| ABOUT THIS EXERCISE |
Please copy, exactly as they appear below, the lines from the one containing "3. BF16 values." through the one containing "7. Can ACT's".

| DATA |
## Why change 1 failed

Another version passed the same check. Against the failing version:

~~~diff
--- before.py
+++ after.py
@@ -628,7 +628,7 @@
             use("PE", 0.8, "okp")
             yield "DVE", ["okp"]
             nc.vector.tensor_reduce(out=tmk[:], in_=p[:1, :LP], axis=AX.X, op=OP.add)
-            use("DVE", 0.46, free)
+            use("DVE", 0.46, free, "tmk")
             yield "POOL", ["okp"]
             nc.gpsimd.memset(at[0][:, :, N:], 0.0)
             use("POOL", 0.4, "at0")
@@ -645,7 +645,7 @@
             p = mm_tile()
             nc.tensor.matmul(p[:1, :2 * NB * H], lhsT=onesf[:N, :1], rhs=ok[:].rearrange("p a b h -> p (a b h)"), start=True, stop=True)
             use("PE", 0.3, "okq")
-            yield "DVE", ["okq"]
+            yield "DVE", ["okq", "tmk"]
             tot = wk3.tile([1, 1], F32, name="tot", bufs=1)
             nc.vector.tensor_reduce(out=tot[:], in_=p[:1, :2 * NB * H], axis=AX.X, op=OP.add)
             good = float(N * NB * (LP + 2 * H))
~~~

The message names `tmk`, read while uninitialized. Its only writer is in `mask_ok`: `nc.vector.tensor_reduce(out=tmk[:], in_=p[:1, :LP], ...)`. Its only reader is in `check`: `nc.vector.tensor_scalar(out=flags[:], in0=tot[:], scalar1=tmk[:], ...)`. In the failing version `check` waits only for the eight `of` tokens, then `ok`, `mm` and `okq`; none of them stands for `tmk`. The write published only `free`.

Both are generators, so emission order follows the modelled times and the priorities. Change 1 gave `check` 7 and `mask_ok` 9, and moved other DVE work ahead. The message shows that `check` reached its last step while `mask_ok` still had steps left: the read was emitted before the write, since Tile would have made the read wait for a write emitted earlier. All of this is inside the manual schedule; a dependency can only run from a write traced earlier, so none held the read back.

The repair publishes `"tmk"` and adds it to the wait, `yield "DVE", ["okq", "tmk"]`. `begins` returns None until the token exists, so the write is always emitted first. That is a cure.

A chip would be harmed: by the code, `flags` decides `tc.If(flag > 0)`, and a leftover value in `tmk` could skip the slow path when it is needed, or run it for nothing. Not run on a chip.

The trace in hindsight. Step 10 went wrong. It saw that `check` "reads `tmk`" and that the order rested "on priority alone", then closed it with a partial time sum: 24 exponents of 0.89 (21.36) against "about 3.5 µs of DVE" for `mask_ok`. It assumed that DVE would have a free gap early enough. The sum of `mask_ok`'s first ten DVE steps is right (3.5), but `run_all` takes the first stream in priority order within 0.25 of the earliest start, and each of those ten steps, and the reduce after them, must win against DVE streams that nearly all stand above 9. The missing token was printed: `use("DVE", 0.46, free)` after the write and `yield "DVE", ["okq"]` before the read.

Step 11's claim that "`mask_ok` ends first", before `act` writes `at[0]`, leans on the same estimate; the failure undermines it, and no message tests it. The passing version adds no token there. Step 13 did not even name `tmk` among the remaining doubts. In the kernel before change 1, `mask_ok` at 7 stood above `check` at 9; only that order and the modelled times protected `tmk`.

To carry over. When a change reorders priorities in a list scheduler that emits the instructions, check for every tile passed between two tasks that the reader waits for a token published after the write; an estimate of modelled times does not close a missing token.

...

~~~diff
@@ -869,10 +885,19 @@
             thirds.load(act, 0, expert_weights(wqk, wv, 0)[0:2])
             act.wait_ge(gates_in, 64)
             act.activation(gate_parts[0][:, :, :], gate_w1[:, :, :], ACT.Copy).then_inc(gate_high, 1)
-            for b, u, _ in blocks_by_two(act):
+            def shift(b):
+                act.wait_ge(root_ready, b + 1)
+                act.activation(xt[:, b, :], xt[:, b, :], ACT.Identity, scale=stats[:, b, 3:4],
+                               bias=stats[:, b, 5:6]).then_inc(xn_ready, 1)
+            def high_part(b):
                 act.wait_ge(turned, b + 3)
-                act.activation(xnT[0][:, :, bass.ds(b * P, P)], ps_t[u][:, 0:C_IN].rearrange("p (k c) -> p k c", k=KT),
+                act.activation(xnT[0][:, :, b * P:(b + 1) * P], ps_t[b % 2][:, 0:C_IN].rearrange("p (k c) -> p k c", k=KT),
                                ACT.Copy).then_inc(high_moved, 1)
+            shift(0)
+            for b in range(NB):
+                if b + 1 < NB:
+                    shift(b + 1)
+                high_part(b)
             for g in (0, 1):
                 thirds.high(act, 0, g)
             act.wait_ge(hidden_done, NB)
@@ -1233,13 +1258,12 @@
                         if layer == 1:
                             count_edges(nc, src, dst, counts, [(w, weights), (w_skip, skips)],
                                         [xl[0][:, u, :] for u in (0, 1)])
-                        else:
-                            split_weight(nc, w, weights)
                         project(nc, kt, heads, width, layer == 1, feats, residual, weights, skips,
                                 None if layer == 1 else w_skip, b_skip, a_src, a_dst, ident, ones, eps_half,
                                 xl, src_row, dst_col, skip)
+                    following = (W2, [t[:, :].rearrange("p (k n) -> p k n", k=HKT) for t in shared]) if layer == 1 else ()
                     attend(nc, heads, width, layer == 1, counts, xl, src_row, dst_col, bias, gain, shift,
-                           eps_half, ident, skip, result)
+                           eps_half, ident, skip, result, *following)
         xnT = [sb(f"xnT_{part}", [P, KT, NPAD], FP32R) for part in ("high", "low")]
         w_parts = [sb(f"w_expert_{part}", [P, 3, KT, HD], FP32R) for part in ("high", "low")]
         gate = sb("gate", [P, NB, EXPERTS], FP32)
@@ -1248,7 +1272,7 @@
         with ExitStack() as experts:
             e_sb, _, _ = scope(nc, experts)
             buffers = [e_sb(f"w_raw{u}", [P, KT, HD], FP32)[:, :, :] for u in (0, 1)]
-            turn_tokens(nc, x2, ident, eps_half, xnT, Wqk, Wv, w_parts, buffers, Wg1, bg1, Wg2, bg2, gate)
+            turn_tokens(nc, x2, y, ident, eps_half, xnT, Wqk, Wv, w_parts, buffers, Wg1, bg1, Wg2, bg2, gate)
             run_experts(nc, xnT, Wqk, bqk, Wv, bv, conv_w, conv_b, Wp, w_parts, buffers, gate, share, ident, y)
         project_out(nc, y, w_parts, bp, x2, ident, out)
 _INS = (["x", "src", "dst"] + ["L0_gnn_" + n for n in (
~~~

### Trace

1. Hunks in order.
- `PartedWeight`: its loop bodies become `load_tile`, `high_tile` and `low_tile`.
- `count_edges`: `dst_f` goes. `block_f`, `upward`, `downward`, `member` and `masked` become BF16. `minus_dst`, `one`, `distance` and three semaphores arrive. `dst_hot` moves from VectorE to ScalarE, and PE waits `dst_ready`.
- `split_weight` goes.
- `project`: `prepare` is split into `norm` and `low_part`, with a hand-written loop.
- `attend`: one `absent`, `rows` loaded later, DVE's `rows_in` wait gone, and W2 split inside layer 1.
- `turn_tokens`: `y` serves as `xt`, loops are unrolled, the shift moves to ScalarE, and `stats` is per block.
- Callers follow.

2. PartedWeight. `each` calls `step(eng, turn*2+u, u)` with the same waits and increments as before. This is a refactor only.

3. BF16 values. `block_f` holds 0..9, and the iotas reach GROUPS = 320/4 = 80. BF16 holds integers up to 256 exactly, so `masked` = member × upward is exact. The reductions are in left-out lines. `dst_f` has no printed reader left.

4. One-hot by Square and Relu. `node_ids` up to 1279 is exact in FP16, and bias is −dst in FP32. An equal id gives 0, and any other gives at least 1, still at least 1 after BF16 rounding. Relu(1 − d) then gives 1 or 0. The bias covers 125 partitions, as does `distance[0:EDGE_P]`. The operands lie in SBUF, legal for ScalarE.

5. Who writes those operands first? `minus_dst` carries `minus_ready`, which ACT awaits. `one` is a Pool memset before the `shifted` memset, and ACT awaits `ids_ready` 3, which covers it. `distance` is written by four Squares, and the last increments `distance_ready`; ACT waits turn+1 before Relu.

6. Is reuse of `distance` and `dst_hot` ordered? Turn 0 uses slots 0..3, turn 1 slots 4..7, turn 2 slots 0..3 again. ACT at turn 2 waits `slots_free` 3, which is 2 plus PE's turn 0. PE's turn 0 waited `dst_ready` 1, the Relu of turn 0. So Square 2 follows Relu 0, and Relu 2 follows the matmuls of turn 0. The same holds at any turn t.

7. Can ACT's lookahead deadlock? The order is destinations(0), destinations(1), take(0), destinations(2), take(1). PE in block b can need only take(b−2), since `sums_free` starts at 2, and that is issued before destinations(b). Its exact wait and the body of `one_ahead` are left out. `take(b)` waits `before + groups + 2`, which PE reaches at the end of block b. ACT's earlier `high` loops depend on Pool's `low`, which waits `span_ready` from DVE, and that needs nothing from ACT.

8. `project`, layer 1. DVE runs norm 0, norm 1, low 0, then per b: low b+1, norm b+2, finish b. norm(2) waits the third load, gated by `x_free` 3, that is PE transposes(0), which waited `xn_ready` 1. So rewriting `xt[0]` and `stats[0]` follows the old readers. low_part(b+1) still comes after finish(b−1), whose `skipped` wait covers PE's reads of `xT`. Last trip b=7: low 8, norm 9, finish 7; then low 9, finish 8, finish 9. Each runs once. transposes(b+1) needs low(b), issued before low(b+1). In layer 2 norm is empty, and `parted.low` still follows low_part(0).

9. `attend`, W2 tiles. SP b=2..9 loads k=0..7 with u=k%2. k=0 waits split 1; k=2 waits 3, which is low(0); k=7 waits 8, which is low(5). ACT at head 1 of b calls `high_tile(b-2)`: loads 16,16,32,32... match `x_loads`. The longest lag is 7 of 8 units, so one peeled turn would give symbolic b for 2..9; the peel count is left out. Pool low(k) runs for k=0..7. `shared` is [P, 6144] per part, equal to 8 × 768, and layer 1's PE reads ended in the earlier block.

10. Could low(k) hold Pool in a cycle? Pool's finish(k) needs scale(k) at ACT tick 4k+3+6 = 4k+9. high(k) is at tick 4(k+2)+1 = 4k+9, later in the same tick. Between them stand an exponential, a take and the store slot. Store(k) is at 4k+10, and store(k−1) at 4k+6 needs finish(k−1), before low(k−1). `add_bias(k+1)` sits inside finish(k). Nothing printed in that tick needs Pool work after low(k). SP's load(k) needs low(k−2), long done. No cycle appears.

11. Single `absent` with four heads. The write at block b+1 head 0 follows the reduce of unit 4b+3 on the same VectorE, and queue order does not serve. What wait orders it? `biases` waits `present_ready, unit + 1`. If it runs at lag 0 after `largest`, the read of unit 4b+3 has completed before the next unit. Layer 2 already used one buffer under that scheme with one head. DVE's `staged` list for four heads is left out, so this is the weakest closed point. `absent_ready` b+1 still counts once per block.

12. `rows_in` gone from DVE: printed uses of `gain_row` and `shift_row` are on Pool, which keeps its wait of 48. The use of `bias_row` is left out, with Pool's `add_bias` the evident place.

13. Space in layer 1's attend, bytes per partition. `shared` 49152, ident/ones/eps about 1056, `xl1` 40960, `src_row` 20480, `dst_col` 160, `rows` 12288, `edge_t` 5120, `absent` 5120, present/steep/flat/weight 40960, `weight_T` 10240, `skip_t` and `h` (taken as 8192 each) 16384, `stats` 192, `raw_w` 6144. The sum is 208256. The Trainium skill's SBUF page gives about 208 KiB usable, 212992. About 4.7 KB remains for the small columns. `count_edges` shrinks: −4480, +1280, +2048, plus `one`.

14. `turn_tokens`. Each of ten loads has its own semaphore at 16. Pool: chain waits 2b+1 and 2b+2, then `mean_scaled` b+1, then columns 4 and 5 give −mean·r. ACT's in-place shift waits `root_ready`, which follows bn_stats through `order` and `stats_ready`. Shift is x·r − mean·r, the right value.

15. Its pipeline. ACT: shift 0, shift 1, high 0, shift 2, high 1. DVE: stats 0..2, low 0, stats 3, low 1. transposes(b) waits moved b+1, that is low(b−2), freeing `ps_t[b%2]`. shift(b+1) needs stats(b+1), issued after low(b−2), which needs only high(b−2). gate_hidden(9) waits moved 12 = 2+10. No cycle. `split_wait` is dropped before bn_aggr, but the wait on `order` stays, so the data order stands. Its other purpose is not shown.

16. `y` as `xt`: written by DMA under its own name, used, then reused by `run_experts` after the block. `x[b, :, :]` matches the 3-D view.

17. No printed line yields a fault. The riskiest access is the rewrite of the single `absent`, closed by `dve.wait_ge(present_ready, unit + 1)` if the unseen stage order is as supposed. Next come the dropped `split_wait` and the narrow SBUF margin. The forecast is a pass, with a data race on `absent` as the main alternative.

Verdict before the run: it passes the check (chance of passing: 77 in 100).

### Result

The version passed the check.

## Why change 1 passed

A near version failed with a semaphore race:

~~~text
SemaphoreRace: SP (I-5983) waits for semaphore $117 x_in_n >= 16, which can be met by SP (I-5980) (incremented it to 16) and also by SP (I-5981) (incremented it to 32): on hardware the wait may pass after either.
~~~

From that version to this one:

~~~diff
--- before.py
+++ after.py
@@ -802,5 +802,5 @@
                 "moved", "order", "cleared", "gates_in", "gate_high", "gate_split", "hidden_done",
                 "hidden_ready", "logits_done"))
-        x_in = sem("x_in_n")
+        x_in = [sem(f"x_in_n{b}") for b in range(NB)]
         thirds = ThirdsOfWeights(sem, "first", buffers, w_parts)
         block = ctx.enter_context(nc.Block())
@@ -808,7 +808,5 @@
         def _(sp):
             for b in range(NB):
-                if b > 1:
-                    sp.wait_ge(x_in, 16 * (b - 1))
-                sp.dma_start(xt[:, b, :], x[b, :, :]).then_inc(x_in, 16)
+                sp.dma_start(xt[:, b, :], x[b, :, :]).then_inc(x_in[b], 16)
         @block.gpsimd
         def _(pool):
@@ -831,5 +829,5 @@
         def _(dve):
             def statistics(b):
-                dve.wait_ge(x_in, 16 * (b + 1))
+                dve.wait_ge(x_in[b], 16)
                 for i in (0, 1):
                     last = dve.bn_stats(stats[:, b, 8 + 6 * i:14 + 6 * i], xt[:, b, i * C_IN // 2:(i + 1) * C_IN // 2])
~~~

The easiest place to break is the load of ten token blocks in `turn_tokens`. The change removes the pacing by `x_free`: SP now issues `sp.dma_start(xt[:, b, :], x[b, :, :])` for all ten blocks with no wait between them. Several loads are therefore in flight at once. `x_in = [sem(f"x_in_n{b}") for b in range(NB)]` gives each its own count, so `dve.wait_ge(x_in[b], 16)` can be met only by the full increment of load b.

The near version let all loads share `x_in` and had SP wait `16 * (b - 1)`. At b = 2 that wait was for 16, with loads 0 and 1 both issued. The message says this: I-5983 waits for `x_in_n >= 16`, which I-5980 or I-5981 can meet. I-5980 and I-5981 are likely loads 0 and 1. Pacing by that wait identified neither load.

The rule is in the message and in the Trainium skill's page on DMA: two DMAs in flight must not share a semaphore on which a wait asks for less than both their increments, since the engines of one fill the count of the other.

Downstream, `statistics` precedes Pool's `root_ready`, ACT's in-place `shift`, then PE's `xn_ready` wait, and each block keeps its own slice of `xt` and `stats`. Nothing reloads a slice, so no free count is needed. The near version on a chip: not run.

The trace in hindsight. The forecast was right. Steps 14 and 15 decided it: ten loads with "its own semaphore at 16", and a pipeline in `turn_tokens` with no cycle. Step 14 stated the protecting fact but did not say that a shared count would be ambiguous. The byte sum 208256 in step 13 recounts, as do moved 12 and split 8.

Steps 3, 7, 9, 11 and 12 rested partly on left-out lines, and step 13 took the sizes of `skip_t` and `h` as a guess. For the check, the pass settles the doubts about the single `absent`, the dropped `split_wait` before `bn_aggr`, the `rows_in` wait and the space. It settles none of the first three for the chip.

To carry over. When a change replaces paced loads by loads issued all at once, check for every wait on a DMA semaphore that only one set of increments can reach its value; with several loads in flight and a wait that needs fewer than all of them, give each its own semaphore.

* * *

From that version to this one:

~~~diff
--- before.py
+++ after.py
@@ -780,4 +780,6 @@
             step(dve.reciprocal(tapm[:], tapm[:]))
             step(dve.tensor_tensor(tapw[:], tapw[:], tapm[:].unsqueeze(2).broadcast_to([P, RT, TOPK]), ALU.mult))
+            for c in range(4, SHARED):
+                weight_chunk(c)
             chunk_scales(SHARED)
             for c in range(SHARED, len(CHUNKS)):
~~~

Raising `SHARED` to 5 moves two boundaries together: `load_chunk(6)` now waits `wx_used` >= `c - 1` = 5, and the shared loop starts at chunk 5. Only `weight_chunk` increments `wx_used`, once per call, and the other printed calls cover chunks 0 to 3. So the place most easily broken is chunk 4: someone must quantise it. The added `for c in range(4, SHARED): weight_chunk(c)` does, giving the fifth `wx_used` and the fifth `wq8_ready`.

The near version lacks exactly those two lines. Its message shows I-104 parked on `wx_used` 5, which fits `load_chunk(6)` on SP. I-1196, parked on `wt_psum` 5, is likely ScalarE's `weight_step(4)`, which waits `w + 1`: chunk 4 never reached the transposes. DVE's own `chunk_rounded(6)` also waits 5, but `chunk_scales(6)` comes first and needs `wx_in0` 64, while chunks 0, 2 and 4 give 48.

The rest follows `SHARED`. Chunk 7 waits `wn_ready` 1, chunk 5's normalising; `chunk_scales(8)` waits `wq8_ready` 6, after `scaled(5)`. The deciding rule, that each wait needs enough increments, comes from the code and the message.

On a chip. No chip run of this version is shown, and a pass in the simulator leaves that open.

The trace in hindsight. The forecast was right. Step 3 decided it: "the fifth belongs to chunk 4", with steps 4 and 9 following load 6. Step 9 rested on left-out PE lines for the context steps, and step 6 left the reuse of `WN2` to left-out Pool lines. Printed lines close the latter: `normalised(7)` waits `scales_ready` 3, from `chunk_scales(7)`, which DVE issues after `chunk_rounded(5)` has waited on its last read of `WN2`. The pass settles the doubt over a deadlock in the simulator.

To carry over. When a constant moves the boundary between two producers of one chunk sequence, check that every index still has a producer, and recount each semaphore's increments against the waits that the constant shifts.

| RESPONSE TO THIS TASK |
3. BF16 values. `block_f` holds 0..9, and the iotas reach GROUPS = 320/4 = 80. BF16 holds integers up to 256 exactly, so `masked` = member × upward is exact. The reductions are in left-out lines. `dst_f` has no printed reader left.

4. One-hot by Square and Relu. `node_ids` up to 1279 is exact in FP16, and bias is −dst in FP32. An equal id gives 0, and any other gives at least 1, still at least 1 after BF16 rounding. Relu(1 − d) then gives 1 or 0. The bias covers 125 partitions, as does `distance[0:EDGE_P]`. The operands lie in SBUF, legal for ScalarE.

5. Who writes those operands first? `minus_dst` carries `minus_ready`, which ACT awaits. `one` is a Pool memset before the `shifted` memset, and ACT awaits `ids_ready` 3, which covers it. `distance` is written by four Squares, and the last increments `distance_ready`; ACT waits turn+1 before Relu.

6. Is reuse of `distance` and `dst_hot` ordered? Turn 0 uses slots 0..3, turn 1 slots 4..7, turn 2 slots 0..3 again. ACT at turn 2 waits `slots_free` 3, which is 2 plus PE's turn 0. PE's turn 0 waited `dst_ready` 1, the Relu of turn 0. So Square 2 follows Relu 0, and Relu 2 follows the matmuls of turn 0. The same holds at any turn t.

7. Can ACT's lookahead deadlock? The order is destinations(0), destinations(1), take(0), destinations(2), take(1). PE in block b can need only take(b−2), since `sums_free` starts at 2, and that is issued before destinations(b). Its exact wait and the body of `one_ahead` are left out. `take(b)` waits `before + groups + 2`, which PE reaches at the end of block b. ACT's earlier `high` loops depend on Pool's `low`, which waits `span_ready` from DVE, and that needs nothing from ACT.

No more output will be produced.